Ethiopia: Managing watershed for sustainable usage of natural resources

November 16, 2018 Africa , Environment , Opinion , OPINION/NEWS , OTHER

CGIAR photo

 

By

Abebe Wolde Giorgis

 

 

A rain-fed and subsistence agriculture is the main stay of Ethiopia’s economy, which heavily relies on the inclement weather and unpredictable climates. Hence, to sustain the sector preserving water resources through watershed management, soil and water conservation and terracing are the priority agendas of the Ethiopian government. To that end, it mobilizes financial resources from partners and donor countries.

 

Conserving water resources not only serves for boosting farming productivity but also for generating hydroelectric power, which supports the nation’s ambition to transfer the agricultural led economy into the industrial base with the expansion of the manufacturing industry.

 

Currently the Ministry of Water, Irrigation and Energy is working on the watershed management in various parts of the country. The Melka Wakena watershed management site found in the Arsi Bali massive is one of them.

 

Ato Dejene Legesse is working in the Meleka Wakena project as coordinator. According to him the project has been implemented for the last three years and encouraging results have been scored.

 

The practices have enabled the country to reduce the amount of salt which goes to the Melka Wakena hydro power dam and for this the role of the surrounding farmers’ soil and water conservation work is immense.

 

It should be noticed that the provision of lesson to farmers regarding how to keep the area from land degradation and erosion through water and soil conservation works could bring attitudinal changes necessary to protect the dam.

 

It is obvious that in many developing countries the uneconomical usage on natural resources underpinned by over-farming and overgrazing cause a disastrous impact on the livelihood of farmers.

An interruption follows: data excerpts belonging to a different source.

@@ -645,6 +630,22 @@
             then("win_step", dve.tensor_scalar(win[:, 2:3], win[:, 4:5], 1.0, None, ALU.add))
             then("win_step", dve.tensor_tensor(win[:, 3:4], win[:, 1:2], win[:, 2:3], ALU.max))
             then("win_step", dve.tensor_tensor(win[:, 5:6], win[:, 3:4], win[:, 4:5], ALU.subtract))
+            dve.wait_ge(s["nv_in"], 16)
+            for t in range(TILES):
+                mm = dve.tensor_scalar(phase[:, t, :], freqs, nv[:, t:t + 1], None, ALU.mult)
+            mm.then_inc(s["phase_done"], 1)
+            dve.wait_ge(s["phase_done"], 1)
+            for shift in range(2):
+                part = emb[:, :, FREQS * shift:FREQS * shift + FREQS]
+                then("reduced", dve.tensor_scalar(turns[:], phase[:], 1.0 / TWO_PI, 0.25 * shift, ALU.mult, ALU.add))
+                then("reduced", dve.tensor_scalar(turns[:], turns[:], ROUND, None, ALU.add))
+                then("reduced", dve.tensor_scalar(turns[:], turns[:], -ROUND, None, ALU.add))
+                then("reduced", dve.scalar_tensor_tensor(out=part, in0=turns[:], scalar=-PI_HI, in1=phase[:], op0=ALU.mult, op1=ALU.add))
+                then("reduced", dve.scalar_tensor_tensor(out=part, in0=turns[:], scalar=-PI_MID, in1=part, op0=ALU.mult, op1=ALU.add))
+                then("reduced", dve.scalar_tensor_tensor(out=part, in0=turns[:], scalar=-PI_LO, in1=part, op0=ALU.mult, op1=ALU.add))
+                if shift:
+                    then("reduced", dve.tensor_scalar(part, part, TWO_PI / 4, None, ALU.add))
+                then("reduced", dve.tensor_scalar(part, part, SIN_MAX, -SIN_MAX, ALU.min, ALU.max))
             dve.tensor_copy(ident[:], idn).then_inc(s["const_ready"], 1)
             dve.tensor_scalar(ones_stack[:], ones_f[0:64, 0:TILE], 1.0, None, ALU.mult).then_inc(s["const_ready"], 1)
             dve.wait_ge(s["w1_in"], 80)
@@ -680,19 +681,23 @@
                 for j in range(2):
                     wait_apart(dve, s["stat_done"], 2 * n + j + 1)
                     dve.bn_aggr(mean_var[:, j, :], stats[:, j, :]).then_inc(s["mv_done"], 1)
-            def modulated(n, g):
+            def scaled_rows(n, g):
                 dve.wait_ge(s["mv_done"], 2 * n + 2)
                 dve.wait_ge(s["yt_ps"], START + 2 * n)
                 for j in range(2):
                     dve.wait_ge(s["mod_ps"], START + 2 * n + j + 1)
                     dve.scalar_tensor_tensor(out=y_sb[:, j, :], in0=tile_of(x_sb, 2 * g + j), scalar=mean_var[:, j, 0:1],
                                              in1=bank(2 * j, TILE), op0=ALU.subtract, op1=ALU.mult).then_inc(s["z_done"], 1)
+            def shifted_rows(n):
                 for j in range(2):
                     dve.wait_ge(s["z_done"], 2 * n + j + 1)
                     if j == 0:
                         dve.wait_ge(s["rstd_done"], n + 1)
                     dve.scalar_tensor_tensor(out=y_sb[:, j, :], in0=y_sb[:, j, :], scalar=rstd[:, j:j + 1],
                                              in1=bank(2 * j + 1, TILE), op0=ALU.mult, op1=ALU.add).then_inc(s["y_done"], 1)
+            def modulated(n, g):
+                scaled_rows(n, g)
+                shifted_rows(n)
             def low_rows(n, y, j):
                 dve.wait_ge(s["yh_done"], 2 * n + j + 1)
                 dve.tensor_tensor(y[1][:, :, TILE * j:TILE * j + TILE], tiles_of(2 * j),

Erosion washes top soil away as a result, land becomes degraded, productivity of land also declines, consequently farmers’ income is reduced; this way poverty aggravates.

 

It is true that the project would not only be confined to the depletion of natural resources and dependency on the vagaries of nature but also farmers’ uncertainty.

 

The project comprises the areas around western Arsi state in seven zones and creates employment opportunities for about 800 youths.

 

The participation of other stakeholders including non-governmental organizations could strengthen the efforts. Following up and inspection also can be taken as an asset for spurring the execution of the project.

 

In general watershed management is one aspect of preservation of natural resources. However, as mentioned above the rural population earns its living from primary economic activities such as subsistence farming. The population boom from time to time causes land fragmentation.

 

Farmers share parts of their farmland to their school dropout children. This is because dropouts do not opt to go to urban centers as opportunity in search of jobs due to high uncertainty there. Hence, the only chance left to them is to stay in their parents’ home to follow their parents’ economic engagement. Therefore, ploughing small plots of land further aggravates soil erosion and land degradation which in turn further worsens their livelihood.

 

The other thing which causes land degradation and destabilizes the ecosystem is the utilization of bio mass energy for household purposes. The supply of modern electricity in rural parts is very minimal. As a result, they are used to clear forest lands to meet their energy needs.

 

In addition to these, the shortage of farmland due to population pressure forces people to aggrandize forest territories, all these aggravating the situation.

 

The government aspires to build a climate-resilient economy and to let the country join the level of middle income countries by 2025. It has been taking various measures.

 

Rural electrification through supplying energy from off the grid is part of the endeavor. Currently, various government and non-governmental organizations are engaged in this scheme, farmers having become familiar with this technology. The provision of an energy-saving stove has also taken place. According to the Ministry of Environment, such practice could play a crucial role in reducing the amount of carbon emitted to the atmosphere. It is also reported that infants’ mortality rate due to respiratory problems due to home pollution is on the decline.

 

On the other hand, in order to reduce excess labor engaged in subsistence farming, establishing new manufacturing industries in urban vicinities is going on. In years to come the rural labor could be absorbed by such industries.

 

Attaining middle income status, without changing the demographic landscape is impossible.

 

To summarise, the current watershed management and the preservation of natural resources end result should go in line with building an environment-friendly climate resilient green economy.

 

 

 

 

Abebe Wolde Giorgis

Abebe Wolde Giorgis was born in Harar, Ethiopia. He has a S.A from Addis Ababa University in English Language and Literature, Minor History.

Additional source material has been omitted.